La perdita di posti di lavoro? Prima di tutto, fa specie ascoltare dichiarazioni preoccupate da parte di chi non esita un secondo a sgonfiare le aziende. Dopo di che la costante assodata di tutta la storia dell’umanità ci insegna che l’innovazione distrugge jobs, ma ne crea di più, solo diversi. D’altro canto mentre nell’anno 1.000 non arrivavamo a un miliardo, adesso siamo a sette e la maggior parte della gente lavora, con un tasso di disoccupazione che nei paesi avanzati (che dunque fanno più largo utilizzo di tecnologie moderne) è ferma secondo l’OCSE al 4,8%. Non ci vuole uno YouTuber per capire che dobbiamo agevolare i processi di riqualificazione, e per il resto non preoccuparci più di tanto.
Matematica? Statistica? C’è bisogno di nuovi strumenti, diversamente concepiti?Tutt’altro: molti algoritmi su cui si basa l’AI moderna nascono addirittura in era pre-PC.
Il Gattopardo
Tout change, rien ne change.
Diffidate, diffidiamo di chi ci racconta che è cambiato tutto e che presenta la rivoluzione come un assioma incontrovertibile. E’ diventato un po’ un mestiere, o comunque un tratto somatico che spesso sostituisce la mancanza di idee. Basta scrivere un post su un qualunque argomento vaneggiando su come tutto è diverso, che si porta a casa il risultato. Basta presentare una qualunque invenzione, per quanto nefanda, come tale, invenzione, modernità, progresso, per giustificarla.
Altri ancora agitano spettri vari, tra cui addirittura (allacciate la cintura e chiudete il tavolino di fronte a voi) quello dell’estinzione del genere umano per colpa dell’AI. Ma tu pensa! Saranno mica specchietti per le allodole, per distrarci da altri pericoli, meno apocalittici ma ben più probabili e commerciabili?
Penso che se iniziassimo a comprendere quello che sta succedendo all’interno di un quadro che ammette delle vibrazioni cosmiche di fondo costanti, a partire dalla natura dell’essere umano e al modo in cui guarda alle cose, alla natura e alla vita, faremmo un buon servizio a noi stessi e gestiremmo meglio anche questa ennesima rivoluzione che segna il cammino dell’umanità.
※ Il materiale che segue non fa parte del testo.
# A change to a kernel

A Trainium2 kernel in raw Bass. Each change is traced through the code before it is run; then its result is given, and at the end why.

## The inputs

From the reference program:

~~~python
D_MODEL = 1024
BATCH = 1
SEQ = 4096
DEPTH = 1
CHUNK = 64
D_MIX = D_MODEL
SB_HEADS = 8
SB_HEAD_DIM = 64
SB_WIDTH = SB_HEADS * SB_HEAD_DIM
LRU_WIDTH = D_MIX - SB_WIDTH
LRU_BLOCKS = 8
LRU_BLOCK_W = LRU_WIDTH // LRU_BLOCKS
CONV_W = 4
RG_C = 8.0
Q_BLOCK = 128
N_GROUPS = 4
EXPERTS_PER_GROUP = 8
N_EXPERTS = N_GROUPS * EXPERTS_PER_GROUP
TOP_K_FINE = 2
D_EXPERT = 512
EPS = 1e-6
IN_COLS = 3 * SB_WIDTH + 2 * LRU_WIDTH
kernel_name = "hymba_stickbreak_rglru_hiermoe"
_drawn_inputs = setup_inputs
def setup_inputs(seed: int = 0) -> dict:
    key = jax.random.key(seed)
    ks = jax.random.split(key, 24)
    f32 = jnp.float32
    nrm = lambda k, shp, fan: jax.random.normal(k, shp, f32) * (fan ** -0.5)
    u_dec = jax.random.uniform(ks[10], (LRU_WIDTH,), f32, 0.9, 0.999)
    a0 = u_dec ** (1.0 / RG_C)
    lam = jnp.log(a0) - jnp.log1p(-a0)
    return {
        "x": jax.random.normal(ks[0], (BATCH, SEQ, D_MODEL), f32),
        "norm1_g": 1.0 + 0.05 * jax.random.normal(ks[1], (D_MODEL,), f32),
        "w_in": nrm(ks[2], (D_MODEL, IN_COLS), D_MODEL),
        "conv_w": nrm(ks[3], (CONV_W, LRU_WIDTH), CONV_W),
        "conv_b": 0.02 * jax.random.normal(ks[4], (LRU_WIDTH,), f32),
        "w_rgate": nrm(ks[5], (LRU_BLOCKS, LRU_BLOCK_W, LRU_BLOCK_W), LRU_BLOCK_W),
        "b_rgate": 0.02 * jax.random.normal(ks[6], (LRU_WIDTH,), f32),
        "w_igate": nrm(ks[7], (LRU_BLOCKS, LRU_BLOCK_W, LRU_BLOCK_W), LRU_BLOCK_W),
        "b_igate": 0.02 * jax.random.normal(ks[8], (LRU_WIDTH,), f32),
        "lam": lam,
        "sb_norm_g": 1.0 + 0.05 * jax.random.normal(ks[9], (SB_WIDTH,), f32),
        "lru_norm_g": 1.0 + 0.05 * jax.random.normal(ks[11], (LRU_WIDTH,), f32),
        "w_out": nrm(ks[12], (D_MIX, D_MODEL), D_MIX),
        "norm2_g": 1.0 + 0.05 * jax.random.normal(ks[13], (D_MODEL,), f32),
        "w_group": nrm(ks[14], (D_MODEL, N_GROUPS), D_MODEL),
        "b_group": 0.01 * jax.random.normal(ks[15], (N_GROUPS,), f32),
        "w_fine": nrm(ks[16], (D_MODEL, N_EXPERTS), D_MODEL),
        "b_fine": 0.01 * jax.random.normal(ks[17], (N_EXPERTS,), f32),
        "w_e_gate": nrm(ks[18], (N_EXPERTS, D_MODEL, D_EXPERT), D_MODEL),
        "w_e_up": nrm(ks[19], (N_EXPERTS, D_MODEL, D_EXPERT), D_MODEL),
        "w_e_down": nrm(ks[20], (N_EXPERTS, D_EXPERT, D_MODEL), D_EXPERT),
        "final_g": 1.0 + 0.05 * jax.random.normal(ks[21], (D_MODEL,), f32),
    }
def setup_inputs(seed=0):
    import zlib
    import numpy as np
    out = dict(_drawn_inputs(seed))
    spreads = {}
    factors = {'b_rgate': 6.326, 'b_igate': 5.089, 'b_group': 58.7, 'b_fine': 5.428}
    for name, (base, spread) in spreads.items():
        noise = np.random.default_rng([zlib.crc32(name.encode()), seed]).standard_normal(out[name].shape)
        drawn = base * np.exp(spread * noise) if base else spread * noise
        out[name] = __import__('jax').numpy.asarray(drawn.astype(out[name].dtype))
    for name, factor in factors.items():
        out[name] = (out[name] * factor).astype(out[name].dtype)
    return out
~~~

Ennesima, appunto. Dopo tutto, volete mettere l’emozione della prima volta in cui abbiamo provato Chat-GPT, con quella del nostro zio lontano che strofinando due stecchi secchi o percuotendo due pietre, vide scaturire una scintilla ad illuminare il buio della notte? E’ successo tanti tanti anni fa, nello sconfinato scenario della savana, dove ora c’è il deserto del Teneré, che in arabo significa “il nulla”.
E ora un po’ di musica
Se ti dicessi che non possiamo arrivare più in alto sarei un falso e un bugiardo. E’ finito il tempo di esitare, non c’è più tempo per crogiolarsi, se non ci muoviamo possiamo solo perdere e trasformarci in una pira funeraria.
Incendia la mia notte, accendi il mio fuoco.
Giusto per curiosità: il fiammifero viene inventato nel 1826, solo duecento anni fa.